The output should be the records themselves, given again exactly.
[Start of Attachment]
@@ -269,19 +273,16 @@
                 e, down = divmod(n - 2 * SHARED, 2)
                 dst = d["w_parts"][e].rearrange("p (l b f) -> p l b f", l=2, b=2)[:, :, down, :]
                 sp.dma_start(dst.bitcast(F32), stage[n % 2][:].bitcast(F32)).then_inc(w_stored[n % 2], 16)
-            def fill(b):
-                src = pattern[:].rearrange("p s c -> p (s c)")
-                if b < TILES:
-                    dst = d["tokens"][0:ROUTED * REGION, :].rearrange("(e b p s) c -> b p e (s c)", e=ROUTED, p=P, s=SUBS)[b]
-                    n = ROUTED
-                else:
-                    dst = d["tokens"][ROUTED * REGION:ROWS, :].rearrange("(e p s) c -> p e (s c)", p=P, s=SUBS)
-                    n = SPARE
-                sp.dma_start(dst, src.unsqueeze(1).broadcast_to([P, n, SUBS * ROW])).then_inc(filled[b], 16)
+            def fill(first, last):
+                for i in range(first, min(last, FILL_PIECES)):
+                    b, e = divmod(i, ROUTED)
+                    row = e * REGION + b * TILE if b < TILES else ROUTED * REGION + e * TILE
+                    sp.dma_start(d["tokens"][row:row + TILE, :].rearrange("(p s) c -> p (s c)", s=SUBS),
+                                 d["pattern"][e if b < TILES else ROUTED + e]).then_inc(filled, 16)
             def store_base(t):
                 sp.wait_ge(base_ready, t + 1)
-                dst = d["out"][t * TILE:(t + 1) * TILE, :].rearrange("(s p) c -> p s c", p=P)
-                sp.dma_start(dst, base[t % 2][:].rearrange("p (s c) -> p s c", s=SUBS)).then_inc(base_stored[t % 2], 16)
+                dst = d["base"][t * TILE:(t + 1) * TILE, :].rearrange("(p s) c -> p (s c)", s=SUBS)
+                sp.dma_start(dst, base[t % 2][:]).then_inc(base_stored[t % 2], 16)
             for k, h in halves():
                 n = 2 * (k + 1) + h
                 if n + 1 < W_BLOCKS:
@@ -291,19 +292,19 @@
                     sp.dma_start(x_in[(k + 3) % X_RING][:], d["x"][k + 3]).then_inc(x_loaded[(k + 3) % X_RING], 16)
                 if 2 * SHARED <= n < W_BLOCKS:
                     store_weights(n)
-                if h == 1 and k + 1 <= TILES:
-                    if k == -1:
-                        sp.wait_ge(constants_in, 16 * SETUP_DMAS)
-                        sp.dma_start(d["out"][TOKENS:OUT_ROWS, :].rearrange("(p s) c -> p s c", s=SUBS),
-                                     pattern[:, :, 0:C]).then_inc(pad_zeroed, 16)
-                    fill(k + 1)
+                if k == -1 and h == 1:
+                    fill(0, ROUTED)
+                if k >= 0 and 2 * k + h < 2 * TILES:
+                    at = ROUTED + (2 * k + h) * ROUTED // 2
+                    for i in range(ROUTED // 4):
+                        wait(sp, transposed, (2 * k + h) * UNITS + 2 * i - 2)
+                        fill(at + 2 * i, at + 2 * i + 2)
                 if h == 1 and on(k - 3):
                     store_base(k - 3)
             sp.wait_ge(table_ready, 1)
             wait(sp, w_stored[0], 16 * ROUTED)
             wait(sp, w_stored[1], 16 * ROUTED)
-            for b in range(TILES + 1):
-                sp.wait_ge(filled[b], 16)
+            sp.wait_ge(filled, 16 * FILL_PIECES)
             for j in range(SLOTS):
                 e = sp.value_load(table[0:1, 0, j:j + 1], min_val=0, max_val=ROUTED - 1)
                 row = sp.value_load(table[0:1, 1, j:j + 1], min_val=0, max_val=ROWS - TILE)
[End of Attachment]
**RESULT**
@@ -269,19 +273,16 @@
                 e, down = divmod(n - 2 * SHARED, 2)
                 dst = d["w_parts"][e].rearrange("p (l b f) -> p l b f", l=2, b=2)[:, :, down, :]
                 sp.dma_start(dst.bitcast(F32), stage[n % 2][:].bitcast(F32)).then_inc(w_stored[n % 2], 16)
-            def fill(b):
-                src = pattern[:].rearrange("p s c -> p (s c)")
-                if b < TILES:
-                    dst = d["tokens"][0:ROUTED * REGION, :].rearrange("(e b p s) c -> b p e (s c)", e=ROUTED, p=P, s=SUBS)[b]
-                    n = ROUTED
-                else:
-                    dst = d["tokens"][ROUTED * REGION:ROWS, :].rearrange("(e p s) c -> p e (s c)", p=P, s=SUBS)
-                    n = SPARE
-                sp.dma_start(dst, src.unsqueeze(1).broadcast_to([P, n, SUBS * ROW])).then_inc(filled[b], 16)
+            def fill(first, last):
+                for i in range(first, min(last, FILL_PIECES)):
+                    b, e = divmod(i, ROUTED)
+                    row = e * REGION + b * TILE if b < TILES else ROUTED * REGION + e * TILE
+                    sp.dma_start(d["tokens"][row:row + TILE, :].rearrange("(p s) c -> p (s c)", s=SUBS),
+                                 d["pattern"][e if b < TILES else ROUTED + e]).then_inc(filled, 16)
             def store_base(t):
                 sp.wait_ge(base_ready, t + 1)
-                dst = d["out"][t * TILE:(t + 1) * TILE, :].rearrange("(s p) c -> p s c", p=P)
-                sp.dma_start(dst, base[t % 2][:].rearrange("p (s c) -> p s c", s=SUBS)).then_inc(base_stored[t % 2], 16)
+                dst = d["base"][t * TILE:(t + 1) * TILE, :].rearrange("(p s) c -> p (s c)", s=SUBS)
+                sp.dma_start(dst, base[t % 2][:]).then_inc(base_stored[t % 2], 16)
             for k, h in halves():
                 n = 2 * (k + 1) + h
                 if n + 1 < W_BLOCKS:
@@ -291,19 +292,19 @@
                     sp.dma_start(x_in[(k + 3) % X_RING][:], d["x"][k + 3]).then_inc(x_loaded[(k + 3) % X_RING], 16)
                 if 2 * SHARED <= n < W_BLOCKS:
                     store_weights(n)
-                if h == 1 and k + 1 <= TILES:
-                    if k == -1:
-                        sp.wait_ge(constants_in, 16 * SETUP_DMAS)
-                        sp.dma_start(d["out"][TOKENS:OUT_ROWS, :].rearrange("(p s) c -> p s c", s=SUBS),
-                                     pattern[:, :, 0:C]).then_inc(pad_zeroed, 16)
-                    fill(k + 1)
+                if k == -1 and h == 1:
+                    fill(0, ROUTED)
+                if k >= 0 and 2 * k + h < 2 * TILES:
+                    at = ROUTED + (2 * k + h) * ROUTED // 2
+                    for i in range(ROUTED // 4):
+                        wait(sp, transposed, (2 * k + h) * UNITS + 2 * i - 2)
+                        fill(at + 2 * i, at + 2 * i + 2)
                 if h == 1 and on(k - 3):
                     store_base(k - 3)
             sp.wait_ge(table_ready, 1)
             wait(sp, w_stored[0], 16 * ROUTED)
             wait(sp, w_stored[1], 16 * ROUTED)
-            for b in range(TILES + 1):
-                sp.wait_ge(filled[b], 16)
+            sp.wait_ge(filled, 16 * FILL_PIECES)
             for j in range(SLOTS):
                 e = sp.value_load(table[0:1, 0, j:j + 1], min_val=0, max_val=ROUTED - 1)
                 row = sp.value_load(table[0:1, 1, j:j + 1], min_val=0, max_val=ROWS - TILE)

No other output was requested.